Lao Chiu was this kind of a person. While lying in the isolation ward of

the Kwangtze Hospital he acted not like a patient but rather as a

responsible political instructor. All along he kept his mind on the work

of ideological education. He continually used his own living example,

his sharp criticism and concrete suggestions to help educate and to

unite all who had direct or indirect contacts with him. They all loved

him, respected him and developed deep friendships with him.

7. Stubbornly He Lives On

The battle to save life is still going on. Up till now Lao Chiu has

already lived for forty-four days. He lives on stubbornly and endures

all suffering. Already he has become a banner, a fresh red banner. Many

people regard him as a source of encouragement and as a model for them.

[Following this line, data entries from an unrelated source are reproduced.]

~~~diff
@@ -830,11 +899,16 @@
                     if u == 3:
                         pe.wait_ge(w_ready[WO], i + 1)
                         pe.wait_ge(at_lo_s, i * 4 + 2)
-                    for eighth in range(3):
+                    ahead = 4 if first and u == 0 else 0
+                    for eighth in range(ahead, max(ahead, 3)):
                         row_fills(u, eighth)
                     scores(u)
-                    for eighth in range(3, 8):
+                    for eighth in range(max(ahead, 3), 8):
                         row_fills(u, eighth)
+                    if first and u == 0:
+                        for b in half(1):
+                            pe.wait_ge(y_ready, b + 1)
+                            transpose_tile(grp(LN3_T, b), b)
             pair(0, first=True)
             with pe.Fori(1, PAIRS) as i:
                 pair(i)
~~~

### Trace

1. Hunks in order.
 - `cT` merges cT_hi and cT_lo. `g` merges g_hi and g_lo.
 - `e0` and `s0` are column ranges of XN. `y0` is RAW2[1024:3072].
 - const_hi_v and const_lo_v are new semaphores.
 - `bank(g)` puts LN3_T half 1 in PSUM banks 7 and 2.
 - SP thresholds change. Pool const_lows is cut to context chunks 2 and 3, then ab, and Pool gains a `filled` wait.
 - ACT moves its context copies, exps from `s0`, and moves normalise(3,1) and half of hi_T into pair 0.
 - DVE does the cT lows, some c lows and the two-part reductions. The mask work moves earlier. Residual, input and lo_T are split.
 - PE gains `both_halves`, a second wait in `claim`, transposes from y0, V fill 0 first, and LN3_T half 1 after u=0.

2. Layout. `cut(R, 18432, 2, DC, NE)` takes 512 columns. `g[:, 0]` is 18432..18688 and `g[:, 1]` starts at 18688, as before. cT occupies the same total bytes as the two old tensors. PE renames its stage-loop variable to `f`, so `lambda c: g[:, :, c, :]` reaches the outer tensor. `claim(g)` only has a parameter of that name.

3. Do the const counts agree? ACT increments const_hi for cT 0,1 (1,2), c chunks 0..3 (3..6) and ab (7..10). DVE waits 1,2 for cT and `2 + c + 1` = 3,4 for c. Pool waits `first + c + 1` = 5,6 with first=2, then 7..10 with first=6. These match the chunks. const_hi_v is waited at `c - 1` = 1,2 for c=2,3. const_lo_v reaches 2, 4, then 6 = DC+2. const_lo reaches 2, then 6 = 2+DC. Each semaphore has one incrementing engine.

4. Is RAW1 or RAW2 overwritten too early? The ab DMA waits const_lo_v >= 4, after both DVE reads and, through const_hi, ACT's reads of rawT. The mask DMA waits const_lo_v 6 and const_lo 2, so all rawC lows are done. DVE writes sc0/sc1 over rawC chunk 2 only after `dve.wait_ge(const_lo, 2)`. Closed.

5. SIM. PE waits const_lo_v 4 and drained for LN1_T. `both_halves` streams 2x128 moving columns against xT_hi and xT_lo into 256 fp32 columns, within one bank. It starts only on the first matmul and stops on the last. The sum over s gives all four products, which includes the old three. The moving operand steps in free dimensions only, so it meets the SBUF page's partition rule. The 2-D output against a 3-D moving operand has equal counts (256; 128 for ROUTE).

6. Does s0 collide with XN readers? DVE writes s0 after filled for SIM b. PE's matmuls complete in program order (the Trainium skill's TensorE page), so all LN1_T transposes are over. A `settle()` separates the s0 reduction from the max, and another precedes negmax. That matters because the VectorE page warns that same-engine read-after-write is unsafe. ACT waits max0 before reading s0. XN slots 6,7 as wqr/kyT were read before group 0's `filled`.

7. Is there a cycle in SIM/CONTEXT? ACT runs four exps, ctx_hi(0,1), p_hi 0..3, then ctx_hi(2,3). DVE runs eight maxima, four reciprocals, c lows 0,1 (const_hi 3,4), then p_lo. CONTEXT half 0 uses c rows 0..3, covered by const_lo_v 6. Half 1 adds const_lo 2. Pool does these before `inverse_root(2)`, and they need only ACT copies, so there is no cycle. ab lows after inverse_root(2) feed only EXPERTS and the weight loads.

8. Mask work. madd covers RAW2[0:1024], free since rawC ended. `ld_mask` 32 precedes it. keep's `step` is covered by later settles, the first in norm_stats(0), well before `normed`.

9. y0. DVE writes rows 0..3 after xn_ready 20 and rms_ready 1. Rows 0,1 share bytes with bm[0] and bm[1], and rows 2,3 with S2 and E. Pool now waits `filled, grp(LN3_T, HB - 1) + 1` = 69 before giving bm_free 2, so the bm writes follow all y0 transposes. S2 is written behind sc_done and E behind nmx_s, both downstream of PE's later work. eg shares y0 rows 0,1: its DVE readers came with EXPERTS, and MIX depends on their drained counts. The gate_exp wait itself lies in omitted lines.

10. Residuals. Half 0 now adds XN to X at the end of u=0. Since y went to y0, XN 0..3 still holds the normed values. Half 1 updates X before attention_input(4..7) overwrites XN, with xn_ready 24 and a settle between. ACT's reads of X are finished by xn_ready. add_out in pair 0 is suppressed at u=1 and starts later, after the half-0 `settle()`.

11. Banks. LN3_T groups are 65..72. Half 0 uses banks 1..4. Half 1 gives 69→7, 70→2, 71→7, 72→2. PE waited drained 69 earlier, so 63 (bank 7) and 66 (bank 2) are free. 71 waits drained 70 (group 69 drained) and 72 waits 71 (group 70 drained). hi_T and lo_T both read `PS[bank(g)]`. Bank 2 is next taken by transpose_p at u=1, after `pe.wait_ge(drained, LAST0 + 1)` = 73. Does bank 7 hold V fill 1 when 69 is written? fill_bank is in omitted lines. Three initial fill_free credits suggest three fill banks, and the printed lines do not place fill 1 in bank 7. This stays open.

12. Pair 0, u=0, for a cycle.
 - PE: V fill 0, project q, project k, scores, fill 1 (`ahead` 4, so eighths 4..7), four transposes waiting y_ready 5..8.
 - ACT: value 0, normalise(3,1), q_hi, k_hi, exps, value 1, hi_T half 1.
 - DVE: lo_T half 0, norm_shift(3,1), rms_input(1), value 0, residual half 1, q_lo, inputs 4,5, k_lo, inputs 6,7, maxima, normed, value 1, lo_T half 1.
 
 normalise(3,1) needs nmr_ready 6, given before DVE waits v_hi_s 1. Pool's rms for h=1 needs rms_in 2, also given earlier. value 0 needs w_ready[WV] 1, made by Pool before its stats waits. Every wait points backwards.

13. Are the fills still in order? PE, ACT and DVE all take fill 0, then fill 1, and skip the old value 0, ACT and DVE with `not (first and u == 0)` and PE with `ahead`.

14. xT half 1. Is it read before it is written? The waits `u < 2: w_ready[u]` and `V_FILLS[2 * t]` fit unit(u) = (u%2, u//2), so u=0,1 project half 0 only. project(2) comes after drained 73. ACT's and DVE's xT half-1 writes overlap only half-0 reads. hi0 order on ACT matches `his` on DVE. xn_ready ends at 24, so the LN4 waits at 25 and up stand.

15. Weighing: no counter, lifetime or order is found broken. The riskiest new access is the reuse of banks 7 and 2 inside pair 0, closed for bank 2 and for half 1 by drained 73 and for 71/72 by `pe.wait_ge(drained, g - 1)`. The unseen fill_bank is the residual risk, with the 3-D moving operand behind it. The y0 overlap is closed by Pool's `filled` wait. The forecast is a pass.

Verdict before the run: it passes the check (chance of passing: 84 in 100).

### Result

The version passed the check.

Many consider him as a personification of the noble qualities of the

working class and as a shining example of the great spirit of communism.

This battle to save life will eventually be won. The fact that Lao Chiu

has lived until now is already a medical marvel. He has passed through

one crisis after another and later he may face still more. But he will

certainly live. Blind faith in established experience has been

shattered, outmoded regulations have been smashed. The Kwangtze Hospital

in Shanghai has really waged and won two battles: a critically burned

patient lives, while the doctors who were healing the patient have been

educated by him. The malady of the doctors was by no means lighter than

the patient’s burns for the disease of these intellectuals was in their

minds and had been there for a considerable length of time. If any

intellectual were in Lao Chiu’s place and compared himself with this

worker, he would certainly realize his own limitations. When he analyzed

his own problems he would be willing to correct them.

This battle for life is pushing forward the whole of Kwangtze Hospital,

and the whole medical profession of Shanghai. The fact that this battle

has been so victorious and has had such a great influence, is not due to

any individual doctor’s effort. In such an arduous struggle, the role of

the individual is very limited. Let me recall the words of the secretary

of the Party committee of the Shanghai No 2 Medical College: “Only when

the masses were aroused under the leadership of the Party, with one mind

and one goal, could such a force be generated.”

Therefore although the writer of the scenario had made Lao Chiu the

leading character of his play, what he emphasized was the role of the

people, of the masses of socialist society.

July 9 1958.

 

[1] This worker, Liu Sse-hsiao, died on the eleventh day after his

admission to the hospital. His loss saddened the staff, but they had

kept him alive eight days longer than had been thought possible, and

this made them more determined than ever to save Chiu Tsai-kang — Ed.